Exercise prompt
Your task is to copy each line of the listing that contains the word "waits".

Segment Start: Source records

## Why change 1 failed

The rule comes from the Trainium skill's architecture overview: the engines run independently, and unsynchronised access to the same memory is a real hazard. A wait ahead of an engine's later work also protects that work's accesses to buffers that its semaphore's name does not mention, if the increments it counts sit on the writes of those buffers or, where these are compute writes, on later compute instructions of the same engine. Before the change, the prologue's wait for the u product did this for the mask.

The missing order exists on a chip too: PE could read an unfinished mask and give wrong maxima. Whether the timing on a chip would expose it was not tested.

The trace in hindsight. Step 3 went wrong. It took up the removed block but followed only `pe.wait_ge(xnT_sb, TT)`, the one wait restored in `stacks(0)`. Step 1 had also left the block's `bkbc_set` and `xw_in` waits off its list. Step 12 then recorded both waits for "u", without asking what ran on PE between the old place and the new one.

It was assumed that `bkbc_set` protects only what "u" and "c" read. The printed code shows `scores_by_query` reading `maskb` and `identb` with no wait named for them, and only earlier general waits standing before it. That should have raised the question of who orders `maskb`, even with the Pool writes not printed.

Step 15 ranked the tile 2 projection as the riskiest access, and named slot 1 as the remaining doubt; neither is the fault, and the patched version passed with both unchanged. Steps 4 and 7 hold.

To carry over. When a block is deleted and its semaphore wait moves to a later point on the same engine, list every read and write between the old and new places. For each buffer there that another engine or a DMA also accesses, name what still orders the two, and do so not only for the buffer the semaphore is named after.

Segment End: Source records

Result
The trace in hindsight. Step 3 went wrong. It took up the removed block but followed only `pe.wait_ge(xnT_sb, TT)`, the one wait restored in `stacks(0)`. Step 1 had also left the block's `bkbc_set` and `xw_in` waits off its list. Step 12 then recorded both waits for "u", without asking what ran on PE between the old place and the new one.
It was assumed that `bkbc_set` protects only what "u" and "c" read. The printed code shows `scores_by_query` reading `maskb` and `identb` with no wait named for them, and only earlier general waits standing before it. That should have raised the question of who orders `maskb`, even with the Pool writes not printed.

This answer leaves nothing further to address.